Relinking a deleted file

Awesome enough would be if you could "undo" the delete by running some magic option to ln that would let you re-link to the inode number (recovered through lsof).

This awesomeness was introduced to ln in v8.0 (GNU/coreutils) with the -L|--logical option which causes ln to dereference a /proc/<pid>/fd/<handle> first. So a simple

ln -L /proc/<pid>/fd/<handle> /path/to/deleted/file

is enough to relink a deleted file.


It sounds like you already understand a lot, so I won't go into excess detail. There's several methods to find the inode and you can usually cat and redirect STDOUT. You can use debugfs. Run this command within:

ln <$INODE> FILENAME

Make sure you have backups of the filesystem. You'll probably need to run a fsck afterwards. I tested this successfully with an inode still being written to and it does work to create a new hard link to a dereferenced inode.

If the file is unlinked with an unopen file in ext3, the data is lost. I'm not sure how consistently true this is but most of my data recovery experience is with ext2. From the ext3 FAQ:

Q: How can I recover (undelete) deleted files from my ext3 partition? Actually, you can't! This is what one of the developers, Andreas Dilger, said about it:

In order to ensure that ext3 can safely resume an unlink after a crash, it actually zeros out the block pointers in the inode, whereas ext2 just marks these blocks as unused in the block bitmaps and marks the inode as "deleted" and leaves the block pointers alone.

Your only hope is to "grep" for parts of your files that have been deleted and hope for the best.

There's also relevant information in this question:

I overwrote a large file with a blank one on a linux server.

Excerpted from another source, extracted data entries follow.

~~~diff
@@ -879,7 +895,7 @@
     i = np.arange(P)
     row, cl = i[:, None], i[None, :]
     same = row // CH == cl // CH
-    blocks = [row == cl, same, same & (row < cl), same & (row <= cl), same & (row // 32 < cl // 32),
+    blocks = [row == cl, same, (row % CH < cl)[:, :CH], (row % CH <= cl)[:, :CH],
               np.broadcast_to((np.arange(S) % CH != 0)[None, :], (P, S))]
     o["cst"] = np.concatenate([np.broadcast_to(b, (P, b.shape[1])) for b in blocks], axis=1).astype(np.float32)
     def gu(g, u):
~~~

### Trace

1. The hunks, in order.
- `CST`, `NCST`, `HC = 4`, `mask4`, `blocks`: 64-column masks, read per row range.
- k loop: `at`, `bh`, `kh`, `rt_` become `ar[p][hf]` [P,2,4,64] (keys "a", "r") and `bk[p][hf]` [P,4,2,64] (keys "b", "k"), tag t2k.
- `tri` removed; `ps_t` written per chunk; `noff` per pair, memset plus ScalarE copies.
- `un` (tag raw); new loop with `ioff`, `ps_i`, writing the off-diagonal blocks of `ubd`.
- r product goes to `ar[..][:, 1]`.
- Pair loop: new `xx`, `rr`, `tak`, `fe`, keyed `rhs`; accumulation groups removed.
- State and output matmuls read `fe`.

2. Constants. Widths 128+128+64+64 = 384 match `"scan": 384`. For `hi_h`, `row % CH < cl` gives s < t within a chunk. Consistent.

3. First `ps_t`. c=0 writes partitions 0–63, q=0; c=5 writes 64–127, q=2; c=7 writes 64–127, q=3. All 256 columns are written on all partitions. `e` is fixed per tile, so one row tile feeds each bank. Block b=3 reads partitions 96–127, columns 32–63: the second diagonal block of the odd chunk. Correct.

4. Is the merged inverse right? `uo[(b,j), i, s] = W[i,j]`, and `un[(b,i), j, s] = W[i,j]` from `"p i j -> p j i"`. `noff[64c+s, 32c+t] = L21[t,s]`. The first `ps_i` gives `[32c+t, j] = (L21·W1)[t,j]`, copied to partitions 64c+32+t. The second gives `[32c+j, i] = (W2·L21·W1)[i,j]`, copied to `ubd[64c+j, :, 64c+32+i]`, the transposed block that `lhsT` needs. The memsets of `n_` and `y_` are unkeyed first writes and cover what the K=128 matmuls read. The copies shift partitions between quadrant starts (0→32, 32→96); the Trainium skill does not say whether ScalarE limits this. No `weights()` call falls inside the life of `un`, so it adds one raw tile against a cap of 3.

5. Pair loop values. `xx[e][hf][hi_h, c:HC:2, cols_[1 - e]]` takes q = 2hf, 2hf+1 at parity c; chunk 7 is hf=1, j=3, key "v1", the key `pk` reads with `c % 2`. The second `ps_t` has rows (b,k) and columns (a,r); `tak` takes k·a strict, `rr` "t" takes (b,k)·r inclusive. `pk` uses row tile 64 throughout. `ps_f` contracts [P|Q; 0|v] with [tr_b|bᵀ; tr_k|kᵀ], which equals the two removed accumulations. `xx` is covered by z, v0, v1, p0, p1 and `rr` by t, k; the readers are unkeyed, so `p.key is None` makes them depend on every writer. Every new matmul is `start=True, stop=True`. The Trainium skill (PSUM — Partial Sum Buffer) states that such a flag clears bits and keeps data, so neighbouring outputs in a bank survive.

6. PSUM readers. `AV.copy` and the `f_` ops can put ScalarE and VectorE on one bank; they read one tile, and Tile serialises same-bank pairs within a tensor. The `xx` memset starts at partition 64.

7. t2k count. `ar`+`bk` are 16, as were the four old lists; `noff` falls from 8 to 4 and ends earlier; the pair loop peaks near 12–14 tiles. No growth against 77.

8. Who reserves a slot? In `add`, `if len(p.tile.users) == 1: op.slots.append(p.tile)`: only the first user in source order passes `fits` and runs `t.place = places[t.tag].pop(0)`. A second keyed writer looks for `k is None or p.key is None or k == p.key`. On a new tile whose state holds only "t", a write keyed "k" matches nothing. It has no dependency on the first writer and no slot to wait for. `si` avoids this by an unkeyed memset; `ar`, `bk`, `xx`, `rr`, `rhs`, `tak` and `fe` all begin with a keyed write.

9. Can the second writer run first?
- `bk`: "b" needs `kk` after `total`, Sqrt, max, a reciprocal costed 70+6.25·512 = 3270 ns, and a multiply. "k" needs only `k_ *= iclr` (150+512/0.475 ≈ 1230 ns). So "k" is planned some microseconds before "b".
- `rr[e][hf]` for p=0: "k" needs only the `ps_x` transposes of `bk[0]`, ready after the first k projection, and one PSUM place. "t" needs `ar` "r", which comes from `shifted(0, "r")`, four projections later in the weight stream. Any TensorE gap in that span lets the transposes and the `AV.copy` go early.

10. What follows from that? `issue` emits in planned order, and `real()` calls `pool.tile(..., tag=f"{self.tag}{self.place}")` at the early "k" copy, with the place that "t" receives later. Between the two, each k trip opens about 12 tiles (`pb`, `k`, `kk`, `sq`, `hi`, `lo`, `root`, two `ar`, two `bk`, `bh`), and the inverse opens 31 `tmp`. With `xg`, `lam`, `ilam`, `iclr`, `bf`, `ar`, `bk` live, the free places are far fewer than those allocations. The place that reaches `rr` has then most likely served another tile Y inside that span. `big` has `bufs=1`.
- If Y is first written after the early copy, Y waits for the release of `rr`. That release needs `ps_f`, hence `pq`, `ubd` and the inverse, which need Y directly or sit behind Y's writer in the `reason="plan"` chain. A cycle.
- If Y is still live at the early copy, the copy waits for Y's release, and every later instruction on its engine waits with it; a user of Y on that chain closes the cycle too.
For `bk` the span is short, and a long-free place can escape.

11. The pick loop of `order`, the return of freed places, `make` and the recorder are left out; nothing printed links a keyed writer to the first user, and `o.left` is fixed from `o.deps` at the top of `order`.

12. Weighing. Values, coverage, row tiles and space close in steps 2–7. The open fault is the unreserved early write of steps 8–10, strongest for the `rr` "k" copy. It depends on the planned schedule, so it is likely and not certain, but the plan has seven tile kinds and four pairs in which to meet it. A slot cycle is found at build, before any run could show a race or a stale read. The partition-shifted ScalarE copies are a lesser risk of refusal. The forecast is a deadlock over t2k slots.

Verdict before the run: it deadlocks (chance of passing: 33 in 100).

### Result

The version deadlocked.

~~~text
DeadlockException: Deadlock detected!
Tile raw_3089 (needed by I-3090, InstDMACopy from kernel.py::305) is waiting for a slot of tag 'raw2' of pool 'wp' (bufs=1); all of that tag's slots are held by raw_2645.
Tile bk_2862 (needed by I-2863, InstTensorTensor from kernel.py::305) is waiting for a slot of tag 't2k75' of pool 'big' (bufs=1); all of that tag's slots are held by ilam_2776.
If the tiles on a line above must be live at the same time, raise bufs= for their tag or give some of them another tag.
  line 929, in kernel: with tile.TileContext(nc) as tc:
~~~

Can I recover the existing file?


the debugfs way as you saw doesn't really work and at best your file will be deleted automatically (due to the journal) after reboot and at worst you can trash your filesystem resulting to "reboot cycle of death". The Right Solution (TM) is to perform the undelete in the VFS level (which also has the added benefit of working with practically all current Linux filesystems). The system call way (flink) has been shot down every time it appeared in LKML so the best way is through a module + ioctl.

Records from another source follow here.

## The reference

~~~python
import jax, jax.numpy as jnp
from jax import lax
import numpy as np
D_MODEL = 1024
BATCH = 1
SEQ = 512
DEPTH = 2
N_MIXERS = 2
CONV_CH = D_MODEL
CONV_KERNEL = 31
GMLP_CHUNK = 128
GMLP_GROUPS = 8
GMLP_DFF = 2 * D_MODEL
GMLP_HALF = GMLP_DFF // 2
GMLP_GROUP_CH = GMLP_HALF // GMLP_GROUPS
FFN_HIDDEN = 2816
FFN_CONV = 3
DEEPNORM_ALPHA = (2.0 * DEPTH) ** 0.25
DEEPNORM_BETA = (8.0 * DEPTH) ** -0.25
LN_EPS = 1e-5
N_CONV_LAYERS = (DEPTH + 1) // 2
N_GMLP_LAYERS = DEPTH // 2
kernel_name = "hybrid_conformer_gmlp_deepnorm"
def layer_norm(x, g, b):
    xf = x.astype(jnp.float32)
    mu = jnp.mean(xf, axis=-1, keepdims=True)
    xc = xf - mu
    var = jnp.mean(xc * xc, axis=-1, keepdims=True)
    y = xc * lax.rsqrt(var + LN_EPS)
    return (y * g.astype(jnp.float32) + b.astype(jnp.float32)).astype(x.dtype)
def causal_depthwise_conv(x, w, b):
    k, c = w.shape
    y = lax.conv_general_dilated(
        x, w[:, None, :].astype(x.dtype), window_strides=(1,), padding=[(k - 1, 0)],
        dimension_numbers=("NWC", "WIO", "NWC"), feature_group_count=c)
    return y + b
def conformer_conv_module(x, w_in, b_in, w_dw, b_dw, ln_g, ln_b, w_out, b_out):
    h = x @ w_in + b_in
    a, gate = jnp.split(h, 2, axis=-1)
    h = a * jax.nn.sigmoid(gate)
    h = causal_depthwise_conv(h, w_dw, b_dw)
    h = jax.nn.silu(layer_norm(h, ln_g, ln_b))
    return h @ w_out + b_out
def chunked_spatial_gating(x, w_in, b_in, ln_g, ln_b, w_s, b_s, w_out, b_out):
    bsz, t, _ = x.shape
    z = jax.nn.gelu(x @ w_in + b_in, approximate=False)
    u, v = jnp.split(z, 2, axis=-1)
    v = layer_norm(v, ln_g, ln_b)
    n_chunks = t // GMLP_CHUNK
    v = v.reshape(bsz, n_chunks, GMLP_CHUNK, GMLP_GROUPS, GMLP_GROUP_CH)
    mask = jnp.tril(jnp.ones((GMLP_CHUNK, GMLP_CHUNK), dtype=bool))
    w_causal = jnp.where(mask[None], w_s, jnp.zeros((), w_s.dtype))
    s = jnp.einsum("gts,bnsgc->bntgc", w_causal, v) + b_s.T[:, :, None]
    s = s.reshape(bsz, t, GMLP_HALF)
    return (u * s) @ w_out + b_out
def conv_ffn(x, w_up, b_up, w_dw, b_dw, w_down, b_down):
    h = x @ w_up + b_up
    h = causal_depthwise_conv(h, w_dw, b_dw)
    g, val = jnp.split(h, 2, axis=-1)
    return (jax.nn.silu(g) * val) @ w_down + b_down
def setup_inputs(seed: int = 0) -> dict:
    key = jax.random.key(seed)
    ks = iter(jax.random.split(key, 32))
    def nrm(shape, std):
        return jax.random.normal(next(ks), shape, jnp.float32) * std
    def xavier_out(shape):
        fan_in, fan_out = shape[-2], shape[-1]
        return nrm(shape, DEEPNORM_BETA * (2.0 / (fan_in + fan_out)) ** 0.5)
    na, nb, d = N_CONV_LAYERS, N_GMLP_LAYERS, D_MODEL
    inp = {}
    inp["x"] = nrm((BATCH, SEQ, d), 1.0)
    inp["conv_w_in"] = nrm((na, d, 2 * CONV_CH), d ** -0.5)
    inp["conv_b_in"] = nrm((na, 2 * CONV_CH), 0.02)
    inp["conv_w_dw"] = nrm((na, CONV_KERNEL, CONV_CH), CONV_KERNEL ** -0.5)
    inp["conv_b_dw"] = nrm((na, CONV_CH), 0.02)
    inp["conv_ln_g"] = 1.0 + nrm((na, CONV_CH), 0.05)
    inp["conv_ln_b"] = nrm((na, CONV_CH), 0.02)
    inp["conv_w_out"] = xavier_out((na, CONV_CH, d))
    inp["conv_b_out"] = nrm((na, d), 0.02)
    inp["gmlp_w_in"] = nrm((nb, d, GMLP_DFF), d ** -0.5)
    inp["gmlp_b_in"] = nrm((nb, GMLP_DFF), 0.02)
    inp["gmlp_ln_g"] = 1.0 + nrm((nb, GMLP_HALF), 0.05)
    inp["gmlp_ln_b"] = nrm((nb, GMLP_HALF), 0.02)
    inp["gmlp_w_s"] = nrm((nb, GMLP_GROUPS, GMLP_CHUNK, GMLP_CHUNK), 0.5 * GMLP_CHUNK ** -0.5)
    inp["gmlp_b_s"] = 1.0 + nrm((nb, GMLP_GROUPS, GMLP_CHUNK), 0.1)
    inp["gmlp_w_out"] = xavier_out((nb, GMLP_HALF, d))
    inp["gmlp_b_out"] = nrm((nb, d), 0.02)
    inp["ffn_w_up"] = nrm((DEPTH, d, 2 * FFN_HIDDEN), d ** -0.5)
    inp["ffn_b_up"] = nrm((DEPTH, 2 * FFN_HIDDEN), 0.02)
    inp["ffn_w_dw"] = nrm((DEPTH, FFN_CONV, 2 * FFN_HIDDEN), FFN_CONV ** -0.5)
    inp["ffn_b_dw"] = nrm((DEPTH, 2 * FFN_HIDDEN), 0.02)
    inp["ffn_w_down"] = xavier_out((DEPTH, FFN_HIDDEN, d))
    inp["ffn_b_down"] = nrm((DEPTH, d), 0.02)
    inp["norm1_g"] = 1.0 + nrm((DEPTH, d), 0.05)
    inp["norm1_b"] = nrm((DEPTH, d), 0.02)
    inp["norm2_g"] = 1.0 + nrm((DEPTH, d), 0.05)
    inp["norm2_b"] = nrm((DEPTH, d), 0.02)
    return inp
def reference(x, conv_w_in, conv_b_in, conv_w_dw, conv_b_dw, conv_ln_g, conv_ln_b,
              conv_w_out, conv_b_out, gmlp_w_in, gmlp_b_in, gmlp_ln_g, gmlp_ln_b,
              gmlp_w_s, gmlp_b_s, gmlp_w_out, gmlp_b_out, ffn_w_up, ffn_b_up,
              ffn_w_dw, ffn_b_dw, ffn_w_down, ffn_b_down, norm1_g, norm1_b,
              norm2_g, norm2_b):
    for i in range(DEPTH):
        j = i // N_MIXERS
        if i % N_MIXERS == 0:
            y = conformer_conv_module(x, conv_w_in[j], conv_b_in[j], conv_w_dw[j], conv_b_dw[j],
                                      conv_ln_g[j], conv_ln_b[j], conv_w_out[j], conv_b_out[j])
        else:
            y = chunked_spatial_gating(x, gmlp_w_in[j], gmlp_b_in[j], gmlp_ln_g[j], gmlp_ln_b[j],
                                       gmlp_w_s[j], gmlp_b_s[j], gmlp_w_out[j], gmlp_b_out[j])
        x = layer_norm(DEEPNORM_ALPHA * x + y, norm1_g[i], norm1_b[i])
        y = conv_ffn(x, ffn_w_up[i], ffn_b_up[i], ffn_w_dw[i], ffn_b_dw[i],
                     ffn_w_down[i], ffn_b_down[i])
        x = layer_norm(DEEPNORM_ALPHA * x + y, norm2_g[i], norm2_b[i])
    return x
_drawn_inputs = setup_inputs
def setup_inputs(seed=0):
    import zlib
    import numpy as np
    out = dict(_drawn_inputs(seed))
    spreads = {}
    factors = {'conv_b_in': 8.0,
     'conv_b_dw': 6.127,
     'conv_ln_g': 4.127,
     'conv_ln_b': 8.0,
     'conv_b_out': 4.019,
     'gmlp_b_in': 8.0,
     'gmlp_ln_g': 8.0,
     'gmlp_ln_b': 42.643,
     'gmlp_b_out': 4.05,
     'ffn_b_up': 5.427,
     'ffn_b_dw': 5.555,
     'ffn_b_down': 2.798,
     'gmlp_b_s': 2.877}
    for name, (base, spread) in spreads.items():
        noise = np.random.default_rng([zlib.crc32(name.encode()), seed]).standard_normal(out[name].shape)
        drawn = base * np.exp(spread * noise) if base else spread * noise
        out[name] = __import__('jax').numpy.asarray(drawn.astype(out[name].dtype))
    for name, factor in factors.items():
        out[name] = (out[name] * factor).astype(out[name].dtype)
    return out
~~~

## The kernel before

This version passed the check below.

A project that implements this approach and has reasonably small and clean code is fdlink (https://github.com/pkt/fdlink.git for a version tested with ubuntu maverick's kernel). With it, after you insert the module (sudo insmod flink_dev.ko) you can just do "./flinkapp /proc//fd/X /my/link/path" and it will do exactly what you want.

You can also use a forward-ported version of vfs-undelete.sourceforge.net that also works (and can also automatically relink to the original name), but fdlink's code is simpler and it works just as well, so it is my preference.


I don't know how to do exactly what you want, but what I would do is:

  • Open the file RO from another process
  • Wait for the original process to exit
  • Copy the data from your open FD to a file

Not ideal, obviously, but possible. The other option is to play around with debugfs (using the link command), but that's kind of scary on a production machine!